If the arithmetic mean of two numbers is 15 and their geometric mean is 9 find the two numbers
(a+b)/2 = 15
√(ab) = 9
so,
ab = 81
The only factors of 81 are (1,81),(3,27),(9,9)
Clearly the only possible candidates are 3 and 27, which you can easily verify.
If you want to do the algebra, you have
a+b = 30
a^2+2ab+b^2 = 900
a^2 + 2*81 + (81/a)^2 = 900
a^2 + 6561/a^2 = 738
a^4-738a^2+6561 = 0
(a^2-9)(a^2-729) = 0
a = 3 or 27
To find the two numbers, let's assume the numbers are x and y.
We are given two pieces of information:
1. The arithmetic mean of the two numbers is 15.
The arithmetic mean is the sum of the two numbers divided by 2.
So, we can write the equation: (x + y) / 2 = 15.
2. The geometric mean of the two numbers is 9.
The geometric mean is the square root of the product of the two numbers.
So, we can write the equation: √(xy) = 9.
Let's solve these equations simultaneously to find the values of x and y.

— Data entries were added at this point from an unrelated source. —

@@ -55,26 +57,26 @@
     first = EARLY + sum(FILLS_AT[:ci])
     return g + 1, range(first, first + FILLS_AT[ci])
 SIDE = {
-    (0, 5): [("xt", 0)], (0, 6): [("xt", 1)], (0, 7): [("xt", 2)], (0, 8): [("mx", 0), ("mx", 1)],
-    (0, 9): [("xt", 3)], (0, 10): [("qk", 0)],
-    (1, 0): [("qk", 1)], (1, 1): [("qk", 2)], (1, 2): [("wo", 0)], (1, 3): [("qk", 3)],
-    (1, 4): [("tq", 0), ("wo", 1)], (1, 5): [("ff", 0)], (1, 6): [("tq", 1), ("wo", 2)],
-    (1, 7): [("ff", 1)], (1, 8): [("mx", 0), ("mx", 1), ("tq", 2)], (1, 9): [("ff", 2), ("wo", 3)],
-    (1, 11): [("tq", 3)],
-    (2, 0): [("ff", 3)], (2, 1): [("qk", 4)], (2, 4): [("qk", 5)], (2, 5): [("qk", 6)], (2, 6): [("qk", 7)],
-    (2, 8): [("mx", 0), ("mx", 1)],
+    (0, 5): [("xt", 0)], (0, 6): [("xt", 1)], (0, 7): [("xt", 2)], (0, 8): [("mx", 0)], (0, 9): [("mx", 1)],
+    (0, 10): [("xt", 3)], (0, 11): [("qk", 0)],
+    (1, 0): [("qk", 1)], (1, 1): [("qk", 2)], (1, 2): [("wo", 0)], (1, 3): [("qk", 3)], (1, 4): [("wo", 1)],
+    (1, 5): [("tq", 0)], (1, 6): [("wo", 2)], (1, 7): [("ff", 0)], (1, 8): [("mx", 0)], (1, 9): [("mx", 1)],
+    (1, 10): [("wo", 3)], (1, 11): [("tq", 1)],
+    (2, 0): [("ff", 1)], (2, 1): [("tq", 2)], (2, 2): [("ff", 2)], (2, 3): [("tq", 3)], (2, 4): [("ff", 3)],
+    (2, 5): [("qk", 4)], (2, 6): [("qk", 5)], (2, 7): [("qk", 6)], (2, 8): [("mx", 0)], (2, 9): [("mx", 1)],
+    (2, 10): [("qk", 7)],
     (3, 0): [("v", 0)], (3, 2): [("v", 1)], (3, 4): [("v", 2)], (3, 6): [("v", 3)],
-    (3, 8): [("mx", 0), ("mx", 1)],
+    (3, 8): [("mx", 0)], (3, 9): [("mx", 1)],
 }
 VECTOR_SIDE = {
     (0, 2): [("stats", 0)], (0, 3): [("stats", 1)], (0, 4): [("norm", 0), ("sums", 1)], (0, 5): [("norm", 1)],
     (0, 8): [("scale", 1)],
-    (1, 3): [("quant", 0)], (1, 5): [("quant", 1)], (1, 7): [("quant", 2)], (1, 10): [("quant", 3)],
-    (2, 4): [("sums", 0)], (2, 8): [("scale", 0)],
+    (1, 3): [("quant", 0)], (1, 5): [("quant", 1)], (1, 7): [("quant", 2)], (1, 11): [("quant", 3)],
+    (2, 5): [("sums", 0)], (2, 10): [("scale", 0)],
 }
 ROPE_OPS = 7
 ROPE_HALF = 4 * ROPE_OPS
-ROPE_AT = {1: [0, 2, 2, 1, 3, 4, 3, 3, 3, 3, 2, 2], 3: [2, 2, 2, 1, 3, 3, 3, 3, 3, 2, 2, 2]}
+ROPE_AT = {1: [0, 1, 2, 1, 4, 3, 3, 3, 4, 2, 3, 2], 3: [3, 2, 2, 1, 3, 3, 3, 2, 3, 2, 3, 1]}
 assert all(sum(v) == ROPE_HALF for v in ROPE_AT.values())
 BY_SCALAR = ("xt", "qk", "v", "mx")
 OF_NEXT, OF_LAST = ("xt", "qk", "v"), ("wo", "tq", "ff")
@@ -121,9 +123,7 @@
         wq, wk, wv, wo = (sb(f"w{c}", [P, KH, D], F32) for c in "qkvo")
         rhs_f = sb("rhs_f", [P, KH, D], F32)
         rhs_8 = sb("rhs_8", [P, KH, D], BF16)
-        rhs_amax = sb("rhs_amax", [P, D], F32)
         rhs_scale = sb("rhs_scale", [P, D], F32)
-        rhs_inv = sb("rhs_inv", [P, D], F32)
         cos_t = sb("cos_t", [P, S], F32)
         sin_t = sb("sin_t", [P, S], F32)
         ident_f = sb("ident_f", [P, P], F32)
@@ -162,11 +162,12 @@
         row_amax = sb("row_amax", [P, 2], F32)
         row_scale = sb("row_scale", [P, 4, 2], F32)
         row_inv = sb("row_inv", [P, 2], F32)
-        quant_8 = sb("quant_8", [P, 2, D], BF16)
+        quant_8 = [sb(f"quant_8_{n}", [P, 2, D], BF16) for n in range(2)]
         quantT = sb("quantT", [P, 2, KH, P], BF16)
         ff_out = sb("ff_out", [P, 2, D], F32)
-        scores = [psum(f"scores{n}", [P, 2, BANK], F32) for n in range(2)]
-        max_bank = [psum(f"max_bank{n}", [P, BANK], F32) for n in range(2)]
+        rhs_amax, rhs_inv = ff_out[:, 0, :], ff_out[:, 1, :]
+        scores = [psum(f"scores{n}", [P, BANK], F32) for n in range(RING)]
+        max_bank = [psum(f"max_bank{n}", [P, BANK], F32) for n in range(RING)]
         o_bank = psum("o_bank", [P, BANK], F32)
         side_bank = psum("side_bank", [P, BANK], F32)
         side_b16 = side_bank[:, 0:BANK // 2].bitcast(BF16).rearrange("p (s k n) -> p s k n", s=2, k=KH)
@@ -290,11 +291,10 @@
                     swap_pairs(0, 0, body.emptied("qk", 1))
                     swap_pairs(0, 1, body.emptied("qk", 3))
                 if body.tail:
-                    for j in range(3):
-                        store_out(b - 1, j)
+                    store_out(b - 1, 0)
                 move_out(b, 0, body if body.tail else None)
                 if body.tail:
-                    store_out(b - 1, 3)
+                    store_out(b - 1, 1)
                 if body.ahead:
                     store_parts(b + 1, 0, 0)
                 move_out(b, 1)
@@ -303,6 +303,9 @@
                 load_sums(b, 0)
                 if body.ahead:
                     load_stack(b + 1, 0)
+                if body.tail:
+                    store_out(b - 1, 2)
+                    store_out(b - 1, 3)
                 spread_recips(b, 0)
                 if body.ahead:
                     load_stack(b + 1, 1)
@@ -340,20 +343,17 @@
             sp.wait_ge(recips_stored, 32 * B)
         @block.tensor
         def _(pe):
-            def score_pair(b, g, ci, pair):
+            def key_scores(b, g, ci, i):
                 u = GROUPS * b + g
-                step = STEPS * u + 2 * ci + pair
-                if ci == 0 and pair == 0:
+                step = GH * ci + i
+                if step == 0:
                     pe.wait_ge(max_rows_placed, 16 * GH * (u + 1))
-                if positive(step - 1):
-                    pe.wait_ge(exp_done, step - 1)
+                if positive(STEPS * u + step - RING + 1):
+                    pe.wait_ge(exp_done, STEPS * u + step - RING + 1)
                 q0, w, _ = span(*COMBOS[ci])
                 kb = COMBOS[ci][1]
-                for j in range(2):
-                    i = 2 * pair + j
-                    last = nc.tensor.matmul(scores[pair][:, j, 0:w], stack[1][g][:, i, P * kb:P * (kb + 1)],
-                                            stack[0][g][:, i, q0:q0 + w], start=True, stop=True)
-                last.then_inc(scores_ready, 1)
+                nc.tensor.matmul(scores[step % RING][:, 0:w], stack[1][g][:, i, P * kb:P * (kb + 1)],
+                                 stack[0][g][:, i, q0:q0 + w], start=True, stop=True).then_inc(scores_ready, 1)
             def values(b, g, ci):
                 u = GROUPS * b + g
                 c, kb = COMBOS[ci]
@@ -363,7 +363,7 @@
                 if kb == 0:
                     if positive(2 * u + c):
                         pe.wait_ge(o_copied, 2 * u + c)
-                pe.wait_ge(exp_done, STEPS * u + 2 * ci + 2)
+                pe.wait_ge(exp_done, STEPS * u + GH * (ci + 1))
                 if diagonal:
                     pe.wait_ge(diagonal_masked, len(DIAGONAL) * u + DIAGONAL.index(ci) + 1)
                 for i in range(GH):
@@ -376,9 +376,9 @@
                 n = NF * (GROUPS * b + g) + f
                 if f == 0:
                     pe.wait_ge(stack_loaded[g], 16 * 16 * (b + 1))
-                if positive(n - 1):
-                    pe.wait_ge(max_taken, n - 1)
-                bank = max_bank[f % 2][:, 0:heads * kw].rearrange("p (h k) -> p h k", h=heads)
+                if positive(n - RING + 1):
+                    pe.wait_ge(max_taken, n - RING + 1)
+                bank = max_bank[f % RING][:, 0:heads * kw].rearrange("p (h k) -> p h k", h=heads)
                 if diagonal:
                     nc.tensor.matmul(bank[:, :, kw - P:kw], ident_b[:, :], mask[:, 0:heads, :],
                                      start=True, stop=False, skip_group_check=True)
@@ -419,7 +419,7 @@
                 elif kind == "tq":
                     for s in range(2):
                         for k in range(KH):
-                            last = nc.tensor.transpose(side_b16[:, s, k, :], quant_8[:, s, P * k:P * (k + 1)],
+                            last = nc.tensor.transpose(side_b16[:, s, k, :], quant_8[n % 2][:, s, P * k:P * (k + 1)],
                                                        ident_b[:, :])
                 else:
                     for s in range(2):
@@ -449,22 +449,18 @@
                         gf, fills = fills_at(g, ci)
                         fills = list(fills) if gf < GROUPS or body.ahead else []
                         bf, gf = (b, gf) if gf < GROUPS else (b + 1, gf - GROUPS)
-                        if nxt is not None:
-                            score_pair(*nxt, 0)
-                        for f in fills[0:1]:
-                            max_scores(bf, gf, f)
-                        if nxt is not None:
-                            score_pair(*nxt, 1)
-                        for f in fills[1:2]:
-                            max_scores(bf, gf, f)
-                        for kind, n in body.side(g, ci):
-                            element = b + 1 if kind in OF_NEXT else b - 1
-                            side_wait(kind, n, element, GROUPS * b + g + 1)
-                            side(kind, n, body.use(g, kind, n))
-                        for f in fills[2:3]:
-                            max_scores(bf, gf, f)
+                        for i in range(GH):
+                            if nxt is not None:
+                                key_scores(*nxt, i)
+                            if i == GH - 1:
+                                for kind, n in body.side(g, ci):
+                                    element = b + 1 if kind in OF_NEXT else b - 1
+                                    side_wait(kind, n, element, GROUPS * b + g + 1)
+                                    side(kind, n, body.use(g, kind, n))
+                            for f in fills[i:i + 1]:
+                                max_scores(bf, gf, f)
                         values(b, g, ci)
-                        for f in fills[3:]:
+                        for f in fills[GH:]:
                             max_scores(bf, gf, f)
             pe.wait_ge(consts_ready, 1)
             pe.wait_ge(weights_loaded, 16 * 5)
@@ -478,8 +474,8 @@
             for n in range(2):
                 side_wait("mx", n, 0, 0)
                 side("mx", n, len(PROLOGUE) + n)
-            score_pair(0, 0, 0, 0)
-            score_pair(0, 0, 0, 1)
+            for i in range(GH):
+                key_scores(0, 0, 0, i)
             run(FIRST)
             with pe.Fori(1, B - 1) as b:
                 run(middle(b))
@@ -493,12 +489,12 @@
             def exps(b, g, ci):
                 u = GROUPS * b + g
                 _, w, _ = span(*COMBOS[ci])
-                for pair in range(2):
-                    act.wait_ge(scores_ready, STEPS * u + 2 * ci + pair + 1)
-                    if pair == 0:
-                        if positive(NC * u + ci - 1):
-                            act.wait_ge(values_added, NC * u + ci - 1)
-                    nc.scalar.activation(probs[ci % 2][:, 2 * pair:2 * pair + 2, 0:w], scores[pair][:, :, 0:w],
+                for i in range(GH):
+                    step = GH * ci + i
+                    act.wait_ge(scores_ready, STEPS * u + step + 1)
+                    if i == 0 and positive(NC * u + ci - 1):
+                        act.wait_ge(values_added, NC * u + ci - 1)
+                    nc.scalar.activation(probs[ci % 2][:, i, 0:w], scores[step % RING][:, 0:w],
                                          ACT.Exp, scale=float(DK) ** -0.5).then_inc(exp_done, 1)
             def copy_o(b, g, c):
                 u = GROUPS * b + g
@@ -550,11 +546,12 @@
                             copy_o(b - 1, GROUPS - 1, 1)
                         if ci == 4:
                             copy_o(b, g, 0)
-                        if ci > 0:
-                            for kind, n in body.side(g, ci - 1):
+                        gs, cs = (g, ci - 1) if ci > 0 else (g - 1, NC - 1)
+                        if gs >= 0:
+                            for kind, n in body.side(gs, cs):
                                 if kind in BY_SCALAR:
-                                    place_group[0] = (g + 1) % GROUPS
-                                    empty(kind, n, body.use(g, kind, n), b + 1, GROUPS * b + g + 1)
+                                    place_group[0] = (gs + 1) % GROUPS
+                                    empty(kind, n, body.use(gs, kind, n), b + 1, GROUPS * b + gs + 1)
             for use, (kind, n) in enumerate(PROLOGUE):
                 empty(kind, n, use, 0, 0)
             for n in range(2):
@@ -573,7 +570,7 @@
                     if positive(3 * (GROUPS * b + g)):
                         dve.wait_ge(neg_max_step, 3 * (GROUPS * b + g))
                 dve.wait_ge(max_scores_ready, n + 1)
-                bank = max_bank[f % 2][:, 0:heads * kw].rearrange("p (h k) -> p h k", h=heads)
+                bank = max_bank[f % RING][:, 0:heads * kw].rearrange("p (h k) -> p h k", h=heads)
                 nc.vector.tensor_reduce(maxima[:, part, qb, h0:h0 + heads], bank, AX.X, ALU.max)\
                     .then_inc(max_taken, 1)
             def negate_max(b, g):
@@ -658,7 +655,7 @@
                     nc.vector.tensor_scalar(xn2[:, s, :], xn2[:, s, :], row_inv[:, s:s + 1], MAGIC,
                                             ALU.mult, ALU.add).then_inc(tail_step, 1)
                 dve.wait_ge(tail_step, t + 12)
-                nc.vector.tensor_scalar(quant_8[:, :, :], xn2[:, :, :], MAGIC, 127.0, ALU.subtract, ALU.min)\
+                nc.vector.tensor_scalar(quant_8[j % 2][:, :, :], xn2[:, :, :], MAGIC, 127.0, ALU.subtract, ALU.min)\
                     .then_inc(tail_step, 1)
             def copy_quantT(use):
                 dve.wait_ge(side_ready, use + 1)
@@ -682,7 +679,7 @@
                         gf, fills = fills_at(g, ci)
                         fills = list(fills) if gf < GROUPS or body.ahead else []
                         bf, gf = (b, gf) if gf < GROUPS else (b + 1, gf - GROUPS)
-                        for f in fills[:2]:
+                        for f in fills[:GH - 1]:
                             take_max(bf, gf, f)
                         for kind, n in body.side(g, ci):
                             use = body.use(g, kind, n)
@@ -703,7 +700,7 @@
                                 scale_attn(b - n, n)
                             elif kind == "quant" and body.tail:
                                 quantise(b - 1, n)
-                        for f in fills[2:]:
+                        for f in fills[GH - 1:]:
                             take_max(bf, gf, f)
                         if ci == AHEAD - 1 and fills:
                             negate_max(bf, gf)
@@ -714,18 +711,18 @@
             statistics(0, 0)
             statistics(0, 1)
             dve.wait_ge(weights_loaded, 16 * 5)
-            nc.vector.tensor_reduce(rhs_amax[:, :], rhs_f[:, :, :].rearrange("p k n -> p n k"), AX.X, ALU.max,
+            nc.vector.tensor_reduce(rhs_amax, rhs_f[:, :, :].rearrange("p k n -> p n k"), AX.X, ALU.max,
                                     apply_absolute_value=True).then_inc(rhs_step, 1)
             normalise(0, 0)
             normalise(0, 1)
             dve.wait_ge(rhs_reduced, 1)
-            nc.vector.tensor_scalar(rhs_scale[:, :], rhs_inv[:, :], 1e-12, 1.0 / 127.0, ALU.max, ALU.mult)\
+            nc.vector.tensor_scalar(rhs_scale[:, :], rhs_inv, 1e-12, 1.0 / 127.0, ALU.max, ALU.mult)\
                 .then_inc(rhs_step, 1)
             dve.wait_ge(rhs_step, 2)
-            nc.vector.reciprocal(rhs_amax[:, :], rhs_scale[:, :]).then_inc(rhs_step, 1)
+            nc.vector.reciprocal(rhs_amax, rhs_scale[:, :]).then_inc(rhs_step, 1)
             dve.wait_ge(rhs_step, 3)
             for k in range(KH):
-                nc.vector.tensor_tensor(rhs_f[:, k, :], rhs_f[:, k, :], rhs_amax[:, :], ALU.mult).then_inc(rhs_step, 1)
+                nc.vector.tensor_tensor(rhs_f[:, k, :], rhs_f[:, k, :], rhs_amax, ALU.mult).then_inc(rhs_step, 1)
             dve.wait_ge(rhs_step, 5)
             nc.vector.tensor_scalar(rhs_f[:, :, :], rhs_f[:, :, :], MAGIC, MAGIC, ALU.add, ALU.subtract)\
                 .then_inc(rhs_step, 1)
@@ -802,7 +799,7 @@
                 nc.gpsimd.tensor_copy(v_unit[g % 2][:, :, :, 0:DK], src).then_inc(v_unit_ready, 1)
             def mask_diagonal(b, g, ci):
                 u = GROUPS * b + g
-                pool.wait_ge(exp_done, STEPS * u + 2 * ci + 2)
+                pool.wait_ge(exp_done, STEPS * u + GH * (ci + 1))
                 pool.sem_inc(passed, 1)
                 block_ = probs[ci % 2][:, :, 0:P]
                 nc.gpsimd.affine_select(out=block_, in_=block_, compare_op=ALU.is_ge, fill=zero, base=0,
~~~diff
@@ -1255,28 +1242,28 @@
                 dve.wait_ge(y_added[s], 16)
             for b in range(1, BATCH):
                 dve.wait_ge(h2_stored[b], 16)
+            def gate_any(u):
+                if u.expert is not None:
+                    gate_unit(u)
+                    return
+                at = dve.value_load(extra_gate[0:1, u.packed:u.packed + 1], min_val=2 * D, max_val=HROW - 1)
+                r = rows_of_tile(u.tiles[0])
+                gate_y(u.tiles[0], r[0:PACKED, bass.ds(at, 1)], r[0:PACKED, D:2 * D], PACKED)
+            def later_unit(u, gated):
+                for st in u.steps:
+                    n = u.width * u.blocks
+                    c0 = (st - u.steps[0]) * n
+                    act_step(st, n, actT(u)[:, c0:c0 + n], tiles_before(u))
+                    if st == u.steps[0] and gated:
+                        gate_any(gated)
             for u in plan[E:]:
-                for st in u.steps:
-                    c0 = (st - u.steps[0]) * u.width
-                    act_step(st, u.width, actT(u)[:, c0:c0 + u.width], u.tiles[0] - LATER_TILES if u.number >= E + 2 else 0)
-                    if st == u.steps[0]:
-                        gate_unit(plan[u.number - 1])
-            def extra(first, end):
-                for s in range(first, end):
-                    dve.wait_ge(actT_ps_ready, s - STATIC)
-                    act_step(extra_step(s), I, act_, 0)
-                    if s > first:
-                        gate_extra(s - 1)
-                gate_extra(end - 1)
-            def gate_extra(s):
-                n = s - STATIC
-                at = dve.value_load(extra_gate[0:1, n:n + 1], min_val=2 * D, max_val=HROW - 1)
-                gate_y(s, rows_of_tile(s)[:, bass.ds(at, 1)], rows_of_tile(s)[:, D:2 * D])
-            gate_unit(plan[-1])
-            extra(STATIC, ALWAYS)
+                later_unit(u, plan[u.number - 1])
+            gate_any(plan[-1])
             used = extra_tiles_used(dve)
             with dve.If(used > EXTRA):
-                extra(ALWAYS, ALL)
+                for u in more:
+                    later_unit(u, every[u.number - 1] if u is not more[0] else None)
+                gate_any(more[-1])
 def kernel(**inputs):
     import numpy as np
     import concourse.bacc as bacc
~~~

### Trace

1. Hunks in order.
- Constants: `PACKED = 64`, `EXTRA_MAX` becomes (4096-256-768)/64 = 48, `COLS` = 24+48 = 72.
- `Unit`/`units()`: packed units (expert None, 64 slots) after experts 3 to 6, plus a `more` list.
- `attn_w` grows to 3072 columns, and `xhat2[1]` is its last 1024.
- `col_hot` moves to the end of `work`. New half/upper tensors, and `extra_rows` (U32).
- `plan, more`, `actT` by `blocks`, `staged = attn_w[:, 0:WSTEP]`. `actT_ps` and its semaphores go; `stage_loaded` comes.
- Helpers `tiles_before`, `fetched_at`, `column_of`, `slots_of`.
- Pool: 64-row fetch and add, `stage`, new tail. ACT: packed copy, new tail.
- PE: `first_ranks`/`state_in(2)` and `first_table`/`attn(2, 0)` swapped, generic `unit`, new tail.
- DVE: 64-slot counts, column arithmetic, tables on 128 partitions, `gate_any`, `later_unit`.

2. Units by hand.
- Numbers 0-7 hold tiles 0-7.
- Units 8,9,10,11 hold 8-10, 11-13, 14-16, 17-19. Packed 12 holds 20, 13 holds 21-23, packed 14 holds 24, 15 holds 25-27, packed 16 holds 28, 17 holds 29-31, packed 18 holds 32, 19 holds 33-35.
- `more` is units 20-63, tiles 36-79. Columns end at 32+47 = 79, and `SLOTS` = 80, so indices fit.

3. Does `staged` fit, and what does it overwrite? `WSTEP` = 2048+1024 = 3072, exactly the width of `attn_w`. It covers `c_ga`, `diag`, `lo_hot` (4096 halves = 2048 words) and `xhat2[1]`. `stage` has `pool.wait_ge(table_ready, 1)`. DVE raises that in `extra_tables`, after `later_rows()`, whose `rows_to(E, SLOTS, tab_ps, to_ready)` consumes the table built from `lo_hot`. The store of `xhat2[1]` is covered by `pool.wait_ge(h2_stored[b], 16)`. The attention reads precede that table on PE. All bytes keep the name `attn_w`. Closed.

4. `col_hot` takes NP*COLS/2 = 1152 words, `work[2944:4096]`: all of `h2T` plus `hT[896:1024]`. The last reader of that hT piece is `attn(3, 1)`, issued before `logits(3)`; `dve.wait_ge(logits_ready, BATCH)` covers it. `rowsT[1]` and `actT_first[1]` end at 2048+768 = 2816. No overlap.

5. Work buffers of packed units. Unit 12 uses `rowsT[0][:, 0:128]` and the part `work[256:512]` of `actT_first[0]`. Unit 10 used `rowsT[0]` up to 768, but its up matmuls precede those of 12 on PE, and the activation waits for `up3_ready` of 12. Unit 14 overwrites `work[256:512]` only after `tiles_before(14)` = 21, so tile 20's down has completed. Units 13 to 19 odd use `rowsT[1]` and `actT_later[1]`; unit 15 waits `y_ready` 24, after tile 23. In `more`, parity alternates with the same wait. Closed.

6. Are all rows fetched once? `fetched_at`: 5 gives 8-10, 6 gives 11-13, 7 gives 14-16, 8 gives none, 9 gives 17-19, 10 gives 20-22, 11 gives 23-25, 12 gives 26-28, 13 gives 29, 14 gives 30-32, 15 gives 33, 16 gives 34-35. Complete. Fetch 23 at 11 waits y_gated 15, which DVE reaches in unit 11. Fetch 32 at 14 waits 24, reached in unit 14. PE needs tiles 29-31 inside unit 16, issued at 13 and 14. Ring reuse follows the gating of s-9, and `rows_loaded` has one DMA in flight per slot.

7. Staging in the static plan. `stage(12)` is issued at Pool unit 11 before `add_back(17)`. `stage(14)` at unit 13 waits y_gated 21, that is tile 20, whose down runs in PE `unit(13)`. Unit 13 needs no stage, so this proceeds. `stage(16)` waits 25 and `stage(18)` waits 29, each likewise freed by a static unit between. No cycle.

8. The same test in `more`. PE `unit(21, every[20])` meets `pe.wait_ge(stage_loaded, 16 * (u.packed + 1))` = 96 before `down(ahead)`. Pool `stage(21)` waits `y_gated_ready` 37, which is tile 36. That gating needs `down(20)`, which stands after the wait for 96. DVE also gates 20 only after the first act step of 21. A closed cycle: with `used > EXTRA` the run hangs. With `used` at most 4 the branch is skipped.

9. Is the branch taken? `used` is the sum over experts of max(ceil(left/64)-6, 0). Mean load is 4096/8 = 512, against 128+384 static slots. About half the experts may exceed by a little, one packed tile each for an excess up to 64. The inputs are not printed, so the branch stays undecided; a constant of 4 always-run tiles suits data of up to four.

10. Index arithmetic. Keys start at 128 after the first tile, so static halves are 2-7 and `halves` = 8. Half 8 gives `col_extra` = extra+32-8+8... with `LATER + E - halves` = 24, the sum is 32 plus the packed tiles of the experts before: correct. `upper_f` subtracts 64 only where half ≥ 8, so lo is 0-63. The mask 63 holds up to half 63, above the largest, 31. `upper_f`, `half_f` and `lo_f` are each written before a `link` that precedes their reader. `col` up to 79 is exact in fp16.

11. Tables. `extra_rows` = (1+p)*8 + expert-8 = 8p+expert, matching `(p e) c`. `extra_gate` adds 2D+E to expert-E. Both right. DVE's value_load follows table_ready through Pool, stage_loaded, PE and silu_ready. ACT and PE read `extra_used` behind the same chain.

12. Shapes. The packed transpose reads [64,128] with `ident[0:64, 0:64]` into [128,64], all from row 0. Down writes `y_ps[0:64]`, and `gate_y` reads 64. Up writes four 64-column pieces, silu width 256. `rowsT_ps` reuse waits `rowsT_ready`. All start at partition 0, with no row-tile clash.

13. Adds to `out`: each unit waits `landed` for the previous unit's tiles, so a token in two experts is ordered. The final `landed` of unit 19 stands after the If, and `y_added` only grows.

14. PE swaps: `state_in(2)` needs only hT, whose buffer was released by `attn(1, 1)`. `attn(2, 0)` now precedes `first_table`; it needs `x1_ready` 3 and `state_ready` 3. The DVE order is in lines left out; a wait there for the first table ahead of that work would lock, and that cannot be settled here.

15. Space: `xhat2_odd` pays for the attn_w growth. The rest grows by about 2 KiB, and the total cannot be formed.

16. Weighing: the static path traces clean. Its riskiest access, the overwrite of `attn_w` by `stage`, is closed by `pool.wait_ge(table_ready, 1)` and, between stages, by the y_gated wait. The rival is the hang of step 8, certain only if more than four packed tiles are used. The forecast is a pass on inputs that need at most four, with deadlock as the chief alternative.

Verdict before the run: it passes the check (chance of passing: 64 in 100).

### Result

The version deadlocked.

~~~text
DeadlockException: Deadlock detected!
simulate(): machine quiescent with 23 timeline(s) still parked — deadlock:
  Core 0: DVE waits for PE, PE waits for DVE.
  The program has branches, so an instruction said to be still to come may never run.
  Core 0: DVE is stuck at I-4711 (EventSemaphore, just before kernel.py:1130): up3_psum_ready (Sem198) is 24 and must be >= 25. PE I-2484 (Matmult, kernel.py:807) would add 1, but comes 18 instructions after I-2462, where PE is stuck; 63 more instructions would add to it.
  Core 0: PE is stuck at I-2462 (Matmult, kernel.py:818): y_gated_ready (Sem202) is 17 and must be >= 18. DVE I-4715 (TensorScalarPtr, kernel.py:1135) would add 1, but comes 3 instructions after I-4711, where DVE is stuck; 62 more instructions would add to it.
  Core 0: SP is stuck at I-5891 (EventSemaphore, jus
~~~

First, let's manipulate the arithmetic mean equation to get rid of the fraction:
x + y = 30.
Now, let's square both sides of the geometric mean equation:
(√(xy))^2 = 9^2,
xy = 81.
Now, we have a system of equations:
x + y = 30,
xy = 81.
We can use substitution or elimination method to solve these equations.
Let's use substitution method:
From the first equation, we can write y = 30 - x.
Substituting this value of y in the second equation:
x(30 - x) = 81.
Expanding and rearranging the equation:
30x - x^2 = 81,
x^2 - 30x + 81 = 0.
Now, we can solve this quadratic equation to find the values of x.
Using factoring or quadratic formula, we get:
(x - 9)(x - 9) = 0.
So, x = 9.
Now, substituting the value of x in the first equation:
9 + y = 30,
y = 30 -9,
y = 21.
Therefore, the two numbers are 9 and 21.